The main goal was for our model to have a high performance on a small amount of imbalanced data and be explainable, and for that, we decided to use three machine learning models, namely logistic regression, random forest and neural networks. We have decided to use three different model types, all with different amounts of explainability, to discuss the trade-off between performance and explainability. We originally wanted to also use support vector machines, one-class support vector machines and relevance vector machines, but we found that training them took too long on our data. We used the AUPRC as our evaluation metric as we believe that it is a better indicator of model performance when the data is imbalanced than the more often used AUROC.

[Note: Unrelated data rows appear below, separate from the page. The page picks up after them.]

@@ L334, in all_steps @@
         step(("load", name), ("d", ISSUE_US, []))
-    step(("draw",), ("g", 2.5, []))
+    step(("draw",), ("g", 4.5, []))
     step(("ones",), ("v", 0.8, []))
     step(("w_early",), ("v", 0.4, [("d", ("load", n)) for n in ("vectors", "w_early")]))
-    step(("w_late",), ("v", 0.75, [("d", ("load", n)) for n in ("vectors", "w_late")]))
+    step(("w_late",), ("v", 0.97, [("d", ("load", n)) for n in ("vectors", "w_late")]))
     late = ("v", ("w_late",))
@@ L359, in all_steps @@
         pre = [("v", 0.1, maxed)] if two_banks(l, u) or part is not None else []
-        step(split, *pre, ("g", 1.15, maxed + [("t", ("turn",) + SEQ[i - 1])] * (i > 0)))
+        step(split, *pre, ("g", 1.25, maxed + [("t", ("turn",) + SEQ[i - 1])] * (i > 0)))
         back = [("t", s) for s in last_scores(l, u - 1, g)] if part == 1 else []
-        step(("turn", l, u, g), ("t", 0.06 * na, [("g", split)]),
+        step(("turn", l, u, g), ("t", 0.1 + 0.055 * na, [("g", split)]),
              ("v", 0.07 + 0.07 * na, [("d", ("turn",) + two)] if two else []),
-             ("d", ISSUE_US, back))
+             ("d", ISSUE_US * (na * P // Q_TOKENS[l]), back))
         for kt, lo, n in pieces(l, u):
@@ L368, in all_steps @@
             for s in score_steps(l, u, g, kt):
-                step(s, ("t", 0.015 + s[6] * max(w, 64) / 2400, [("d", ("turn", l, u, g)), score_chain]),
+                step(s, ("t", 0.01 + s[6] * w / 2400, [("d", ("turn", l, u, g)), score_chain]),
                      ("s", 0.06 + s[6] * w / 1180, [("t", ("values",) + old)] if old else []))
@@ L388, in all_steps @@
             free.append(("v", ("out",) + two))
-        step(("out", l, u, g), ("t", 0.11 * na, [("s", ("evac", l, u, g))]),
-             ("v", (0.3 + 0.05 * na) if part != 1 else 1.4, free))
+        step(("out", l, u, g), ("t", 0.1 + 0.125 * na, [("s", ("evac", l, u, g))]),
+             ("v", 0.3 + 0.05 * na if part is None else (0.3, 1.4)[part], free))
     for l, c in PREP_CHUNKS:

We found that the models are seemingly better able to predict clinical deterioration when a broader definition of clinical deterioration is used to train and test the models, and that the performance of the trained models also increases when it has to predict further into the future. We found that our models, especially the logistic regression models, were able to outperform the existing early warning scores, with the best model achieving an AUPRC of 0.18 when predicting 24h into the future. However, we also found that many of the models had a lot of false positives, although fewer than the early warning scores, which is likely caused either by noisy data or by a definition of clinical deterioration that is not adequate enough. The large amount of false positives means that it is unlikely that our trained models are usable in practice. However, we believe that even a small increase in performance over the currently used early warning system could reduce patient morbidity and mortality.
There are ample avenues for future research. First of all, we could gather more data so that the model can see more and more different patients during training. Furthermore, we should focus on getting an adequate definition of clinical deterioration as a model cannot learn to detect deterioration with a sub-optimal definition. We could increase the number of interesting features by for example incorporating lab tests or looking at the frequency domain rather than the time domain. Naturally, we could use different models, for example an LSTM which explicitly models the passing of time or improve the manner in which we determine the optimal parameter settings. We have provided to the current research by proposing a definition of clinical deterioration that is more subjective than other definitions but could help to predict symptoms that indicate high-risk events earlier in time than models that only look at well-defined end-points. We have also proposed to use another metric in all future research in the medical domain. This metric, the AUPRC, is more indicative of model performance when dealing with imbalanced data than the often used AUROC.